Trump, allies challenge recount efforts in 3 states
LANSING, Mich. — President-elect Donald Trump and his allies have filed separate legal challenges in Michigan, Pennsylvania and Wisconsin in a robust effort to stop the presidential election recount efforts there.
None of the challenges immediately derailed the recounts in those states, but they promised to complicate them with more legal wrangling by Trump, groups supportive of him, state officials and Jill Stein, the Green Party presidential candidate. Stein initiated the recounts and a successful fundraising drive after suggesting that voting machines were susceptible to hacking.
On Friday, Trump filed a lawsuit in the Michigan Court of Appeals in an attempt to block the recount there, which had not yet begun.
Bill Schuette, Michigan’s attorney general and a Republican, filed a separate lawsuit in a bid to halt the recount, saying that it put the state’s voters at risk of “paying millions and potentially losing their voice in the Electoral College in the process.”
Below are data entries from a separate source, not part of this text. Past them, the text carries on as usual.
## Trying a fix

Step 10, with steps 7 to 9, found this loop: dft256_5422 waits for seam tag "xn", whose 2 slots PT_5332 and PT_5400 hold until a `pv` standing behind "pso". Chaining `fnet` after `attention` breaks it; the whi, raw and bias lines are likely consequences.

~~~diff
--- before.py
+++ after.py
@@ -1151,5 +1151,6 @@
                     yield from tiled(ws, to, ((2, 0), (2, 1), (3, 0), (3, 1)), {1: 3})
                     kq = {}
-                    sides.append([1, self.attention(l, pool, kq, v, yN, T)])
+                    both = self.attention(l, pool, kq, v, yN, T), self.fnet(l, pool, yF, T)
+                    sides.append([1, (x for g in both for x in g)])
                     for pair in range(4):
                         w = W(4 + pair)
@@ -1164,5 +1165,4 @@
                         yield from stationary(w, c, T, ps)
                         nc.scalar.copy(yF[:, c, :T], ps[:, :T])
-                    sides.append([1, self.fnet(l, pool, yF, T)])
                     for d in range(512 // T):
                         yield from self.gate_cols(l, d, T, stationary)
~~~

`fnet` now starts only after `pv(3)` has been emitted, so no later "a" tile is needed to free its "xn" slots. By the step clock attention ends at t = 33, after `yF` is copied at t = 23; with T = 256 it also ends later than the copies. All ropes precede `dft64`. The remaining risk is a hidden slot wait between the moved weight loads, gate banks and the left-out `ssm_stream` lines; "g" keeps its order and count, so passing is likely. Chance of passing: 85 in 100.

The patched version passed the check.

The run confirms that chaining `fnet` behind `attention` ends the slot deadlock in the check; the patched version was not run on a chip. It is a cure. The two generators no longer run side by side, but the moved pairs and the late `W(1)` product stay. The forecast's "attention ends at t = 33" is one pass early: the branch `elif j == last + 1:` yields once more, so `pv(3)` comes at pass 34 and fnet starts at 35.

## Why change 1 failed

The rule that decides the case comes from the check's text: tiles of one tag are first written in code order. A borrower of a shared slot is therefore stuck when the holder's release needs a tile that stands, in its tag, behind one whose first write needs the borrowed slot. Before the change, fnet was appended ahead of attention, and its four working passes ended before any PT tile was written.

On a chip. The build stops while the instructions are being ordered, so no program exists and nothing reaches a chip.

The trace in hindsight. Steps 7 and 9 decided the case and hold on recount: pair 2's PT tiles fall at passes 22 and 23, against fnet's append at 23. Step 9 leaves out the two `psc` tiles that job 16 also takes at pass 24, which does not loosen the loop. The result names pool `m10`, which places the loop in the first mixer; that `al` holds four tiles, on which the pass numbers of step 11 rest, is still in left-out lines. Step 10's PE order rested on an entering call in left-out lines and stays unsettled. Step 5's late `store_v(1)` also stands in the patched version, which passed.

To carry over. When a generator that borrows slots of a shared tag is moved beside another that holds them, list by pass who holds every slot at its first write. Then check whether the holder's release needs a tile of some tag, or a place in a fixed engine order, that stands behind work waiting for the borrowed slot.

In Wisconsin, a lawsuit against the state Elections Commission was filed Thursday in U.S. District Court by the Great America PAC, the Stop Hillary PAC and Ronald R. Johnson, a Wisconsin resident. The lawsuit said that the recount could “unjustifiably cast doubt” on Trump’s victory in that state.
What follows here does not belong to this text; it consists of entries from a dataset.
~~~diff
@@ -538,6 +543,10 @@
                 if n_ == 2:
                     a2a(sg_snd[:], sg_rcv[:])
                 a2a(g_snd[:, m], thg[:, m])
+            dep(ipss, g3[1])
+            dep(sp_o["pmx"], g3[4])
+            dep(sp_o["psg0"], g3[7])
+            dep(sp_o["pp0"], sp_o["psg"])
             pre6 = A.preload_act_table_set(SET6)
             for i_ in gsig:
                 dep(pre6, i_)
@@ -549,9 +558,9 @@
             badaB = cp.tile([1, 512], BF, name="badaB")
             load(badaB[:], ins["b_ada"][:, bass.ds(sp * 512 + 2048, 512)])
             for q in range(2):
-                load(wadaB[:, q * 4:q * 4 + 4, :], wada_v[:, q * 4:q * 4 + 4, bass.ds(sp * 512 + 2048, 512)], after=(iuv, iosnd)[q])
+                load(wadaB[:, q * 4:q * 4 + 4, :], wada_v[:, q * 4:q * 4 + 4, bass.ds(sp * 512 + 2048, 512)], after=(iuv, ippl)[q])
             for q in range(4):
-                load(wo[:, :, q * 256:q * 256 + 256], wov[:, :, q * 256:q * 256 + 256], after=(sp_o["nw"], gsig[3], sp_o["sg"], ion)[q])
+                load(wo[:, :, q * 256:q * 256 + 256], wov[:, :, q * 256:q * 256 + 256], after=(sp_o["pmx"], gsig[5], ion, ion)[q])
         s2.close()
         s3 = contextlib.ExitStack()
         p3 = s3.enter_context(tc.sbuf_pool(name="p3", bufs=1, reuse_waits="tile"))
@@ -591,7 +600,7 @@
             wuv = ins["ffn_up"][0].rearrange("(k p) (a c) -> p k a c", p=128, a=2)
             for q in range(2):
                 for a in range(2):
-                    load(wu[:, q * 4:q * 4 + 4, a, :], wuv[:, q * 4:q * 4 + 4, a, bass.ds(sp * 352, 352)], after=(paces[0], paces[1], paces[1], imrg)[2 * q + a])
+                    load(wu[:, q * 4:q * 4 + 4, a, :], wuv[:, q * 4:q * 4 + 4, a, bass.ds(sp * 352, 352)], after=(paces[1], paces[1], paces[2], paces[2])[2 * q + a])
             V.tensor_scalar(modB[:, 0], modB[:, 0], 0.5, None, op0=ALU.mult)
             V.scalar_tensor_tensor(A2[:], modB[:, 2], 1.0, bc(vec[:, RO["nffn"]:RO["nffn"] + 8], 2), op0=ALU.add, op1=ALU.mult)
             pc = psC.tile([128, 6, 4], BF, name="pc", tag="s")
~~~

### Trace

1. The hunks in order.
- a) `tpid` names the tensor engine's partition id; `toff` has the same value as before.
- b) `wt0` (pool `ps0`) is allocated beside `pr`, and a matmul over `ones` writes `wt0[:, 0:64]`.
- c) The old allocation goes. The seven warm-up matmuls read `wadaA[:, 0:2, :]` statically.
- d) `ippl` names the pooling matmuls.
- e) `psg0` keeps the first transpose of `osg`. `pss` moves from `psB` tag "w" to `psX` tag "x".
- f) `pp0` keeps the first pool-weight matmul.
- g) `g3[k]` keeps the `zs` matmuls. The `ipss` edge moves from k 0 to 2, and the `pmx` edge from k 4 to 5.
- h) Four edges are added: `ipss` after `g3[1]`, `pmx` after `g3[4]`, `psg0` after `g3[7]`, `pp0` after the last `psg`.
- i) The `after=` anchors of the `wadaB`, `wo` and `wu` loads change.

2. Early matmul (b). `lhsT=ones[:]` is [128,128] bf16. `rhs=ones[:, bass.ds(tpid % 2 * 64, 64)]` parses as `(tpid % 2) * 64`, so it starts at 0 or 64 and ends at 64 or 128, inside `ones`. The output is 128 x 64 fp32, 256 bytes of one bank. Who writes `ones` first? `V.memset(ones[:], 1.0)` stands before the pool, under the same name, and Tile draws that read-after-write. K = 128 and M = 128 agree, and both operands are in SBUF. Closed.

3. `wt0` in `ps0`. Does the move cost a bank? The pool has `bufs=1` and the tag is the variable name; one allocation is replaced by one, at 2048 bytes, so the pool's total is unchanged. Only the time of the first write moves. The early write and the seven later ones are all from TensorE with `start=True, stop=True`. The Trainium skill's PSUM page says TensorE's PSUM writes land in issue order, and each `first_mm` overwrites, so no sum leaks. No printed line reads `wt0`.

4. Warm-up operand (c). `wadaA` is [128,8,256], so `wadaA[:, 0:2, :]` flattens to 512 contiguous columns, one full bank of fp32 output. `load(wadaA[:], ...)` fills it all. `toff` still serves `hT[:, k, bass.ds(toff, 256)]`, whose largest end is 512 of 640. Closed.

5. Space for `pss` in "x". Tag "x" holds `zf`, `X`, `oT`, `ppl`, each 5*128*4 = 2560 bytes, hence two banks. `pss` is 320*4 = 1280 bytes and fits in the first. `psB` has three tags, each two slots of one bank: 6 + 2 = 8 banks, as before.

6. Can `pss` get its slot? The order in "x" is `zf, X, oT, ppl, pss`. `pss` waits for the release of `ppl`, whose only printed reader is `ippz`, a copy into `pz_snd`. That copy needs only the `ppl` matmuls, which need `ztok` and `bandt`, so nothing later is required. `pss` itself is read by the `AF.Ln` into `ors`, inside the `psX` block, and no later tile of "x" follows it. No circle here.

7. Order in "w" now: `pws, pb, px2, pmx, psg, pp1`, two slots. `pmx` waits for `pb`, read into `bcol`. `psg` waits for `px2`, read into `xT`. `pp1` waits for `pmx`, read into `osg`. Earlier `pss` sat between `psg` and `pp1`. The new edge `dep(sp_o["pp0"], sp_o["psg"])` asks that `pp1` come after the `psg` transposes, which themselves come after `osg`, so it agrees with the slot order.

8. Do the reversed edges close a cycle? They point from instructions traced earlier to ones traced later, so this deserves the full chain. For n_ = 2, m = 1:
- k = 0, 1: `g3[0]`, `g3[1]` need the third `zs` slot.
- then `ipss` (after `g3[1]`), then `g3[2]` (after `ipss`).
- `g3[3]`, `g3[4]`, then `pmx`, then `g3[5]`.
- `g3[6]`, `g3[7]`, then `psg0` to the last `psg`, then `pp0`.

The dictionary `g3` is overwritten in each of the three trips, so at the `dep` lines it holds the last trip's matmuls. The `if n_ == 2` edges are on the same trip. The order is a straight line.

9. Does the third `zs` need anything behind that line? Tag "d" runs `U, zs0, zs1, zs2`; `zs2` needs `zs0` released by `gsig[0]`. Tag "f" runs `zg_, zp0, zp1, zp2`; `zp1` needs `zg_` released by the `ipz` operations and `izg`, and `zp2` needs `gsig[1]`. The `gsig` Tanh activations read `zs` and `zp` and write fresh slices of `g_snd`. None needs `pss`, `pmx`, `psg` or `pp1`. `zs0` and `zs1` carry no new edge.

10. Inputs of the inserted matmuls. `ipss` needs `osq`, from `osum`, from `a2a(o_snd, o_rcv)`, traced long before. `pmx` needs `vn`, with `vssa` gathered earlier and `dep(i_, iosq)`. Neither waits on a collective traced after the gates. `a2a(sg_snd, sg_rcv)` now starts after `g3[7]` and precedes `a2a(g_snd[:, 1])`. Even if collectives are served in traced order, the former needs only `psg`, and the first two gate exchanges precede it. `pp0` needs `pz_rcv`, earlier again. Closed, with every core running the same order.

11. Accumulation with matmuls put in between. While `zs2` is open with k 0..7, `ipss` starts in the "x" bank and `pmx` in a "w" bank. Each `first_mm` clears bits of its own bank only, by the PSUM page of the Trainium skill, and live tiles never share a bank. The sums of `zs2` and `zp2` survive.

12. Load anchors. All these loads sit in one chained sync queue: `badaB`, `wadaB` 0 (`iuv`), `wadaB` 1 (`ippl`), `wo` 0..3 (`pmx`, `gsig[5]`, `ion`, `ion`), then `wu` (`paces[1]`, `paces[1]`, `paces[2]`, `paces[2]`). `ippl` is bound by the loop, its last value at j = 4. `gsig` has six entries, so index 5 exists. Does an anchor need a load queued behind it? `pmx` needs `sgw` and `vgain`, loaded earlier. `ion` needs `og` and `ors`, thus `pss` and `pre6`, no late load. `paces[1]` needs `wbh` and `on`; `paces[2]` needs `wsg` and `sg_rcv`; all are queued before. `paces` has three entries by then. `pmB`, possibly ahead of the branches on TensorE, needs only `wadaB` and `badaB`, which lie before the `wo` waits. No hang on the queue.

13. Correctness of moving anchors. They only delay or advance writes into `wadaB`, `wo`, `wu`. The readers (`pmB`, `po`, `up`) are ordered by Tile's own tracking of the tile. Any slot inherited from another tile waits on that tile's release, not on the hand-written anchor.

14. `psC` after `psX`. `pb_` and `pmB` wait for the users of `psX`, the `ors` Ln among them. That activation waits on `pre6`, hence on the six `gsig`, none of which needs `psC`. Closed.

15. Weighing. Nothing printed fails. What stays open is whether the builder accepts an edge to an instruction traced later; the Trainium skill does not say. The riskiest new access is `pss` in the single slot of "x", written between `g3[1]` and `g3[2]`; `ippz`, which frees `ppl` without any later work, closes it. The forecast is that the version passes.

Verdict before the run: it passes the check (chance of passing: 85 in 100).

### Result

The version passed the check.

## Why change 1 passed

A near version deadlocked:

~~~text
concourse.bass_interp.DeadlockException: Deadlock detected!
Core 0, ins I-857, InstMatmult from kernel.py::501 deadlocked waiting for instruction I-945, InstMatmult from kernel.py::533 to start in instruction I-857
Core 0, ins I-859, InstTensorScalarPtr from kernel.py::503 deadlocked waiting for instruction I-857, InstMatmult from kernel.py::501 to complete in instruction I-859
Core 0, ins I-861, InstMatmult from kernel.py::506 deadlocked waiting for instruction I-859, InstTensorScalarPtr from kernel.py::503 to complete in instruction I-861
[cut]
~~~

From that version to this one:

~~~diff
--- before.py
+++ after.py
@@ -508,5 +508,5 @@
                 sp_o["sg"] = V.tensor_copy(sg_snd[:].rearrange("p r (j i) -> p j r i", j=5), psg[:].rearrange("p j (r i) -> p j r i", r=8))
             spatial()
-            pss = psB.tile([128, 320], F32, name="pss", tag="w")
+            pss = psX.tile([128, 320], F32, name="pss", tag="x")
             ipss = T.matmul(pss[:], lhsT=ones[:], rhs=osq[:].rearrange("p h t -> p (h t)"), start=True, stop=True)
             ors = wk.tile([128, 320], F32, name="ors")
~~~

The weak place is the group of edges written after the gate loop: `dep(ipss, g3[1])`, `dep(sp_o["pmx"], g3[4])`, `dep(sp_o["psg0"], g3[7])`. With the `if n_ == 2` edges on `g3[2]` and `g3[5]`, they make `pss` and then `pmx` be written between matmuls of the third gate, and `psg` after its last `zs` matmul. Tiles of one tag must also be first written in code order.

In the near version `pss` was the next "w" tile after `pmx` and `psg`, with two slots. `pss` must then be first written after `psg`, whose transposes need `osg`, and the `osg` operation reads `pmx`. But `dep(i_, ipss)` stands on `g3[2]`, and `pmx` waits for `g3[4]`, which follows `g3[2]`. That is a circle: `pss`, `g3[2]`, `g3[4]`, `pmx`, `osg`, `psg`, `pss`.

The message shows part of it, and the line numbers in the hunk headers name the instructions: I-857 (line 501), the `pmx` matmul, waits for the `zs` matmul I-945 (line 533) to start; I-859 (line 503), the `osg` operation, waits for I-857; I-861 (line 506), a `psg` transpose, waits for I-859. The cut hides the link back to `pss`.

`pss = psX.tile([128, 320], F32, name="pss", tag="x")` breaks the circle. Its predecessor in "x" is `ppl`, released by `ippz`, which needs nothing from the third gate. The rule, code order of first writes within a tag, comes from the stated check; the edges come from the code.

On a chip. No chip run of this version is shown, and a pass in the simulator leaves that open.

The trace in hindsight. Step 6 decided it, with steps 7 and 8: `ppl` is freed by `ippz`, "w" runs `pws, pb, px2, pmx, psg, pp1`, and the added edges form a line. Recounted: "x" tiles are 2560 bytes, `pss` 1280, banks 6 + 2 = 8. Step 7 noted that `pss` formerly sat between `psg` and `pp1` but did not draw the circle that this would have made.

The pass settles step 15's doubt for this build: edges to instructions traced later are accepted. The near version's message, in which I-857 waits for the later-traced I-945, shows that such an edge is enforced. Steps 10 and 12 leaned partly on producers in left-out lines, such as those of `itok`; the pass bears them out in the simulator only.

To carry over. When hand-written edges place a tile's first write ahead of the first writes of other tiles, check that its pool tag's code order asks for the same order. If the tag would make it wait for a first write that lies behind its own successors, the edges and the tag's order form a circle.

The plaintiffs argued that the recount, which began across the state’s 72 counties on Thursday morning, should be halted immediately, in part because there was a substantial chance that it cannot be accurately completed by mid-December.
A U.S. judge said Friday he would not halt the recount but allowed the lawsuit to proceed.
Lawyers for Trump and his allies also are seeking to halt legal proceedings by Stein to contest the statewide election results in Pennsylvania.
The chance that these state recounts could reverse the outcome of the 2016 election was “essentially zero or infinitesimal,” said Edward B. Foley, director of the Election Law Project at Ohio State University’s Moritz College of Law.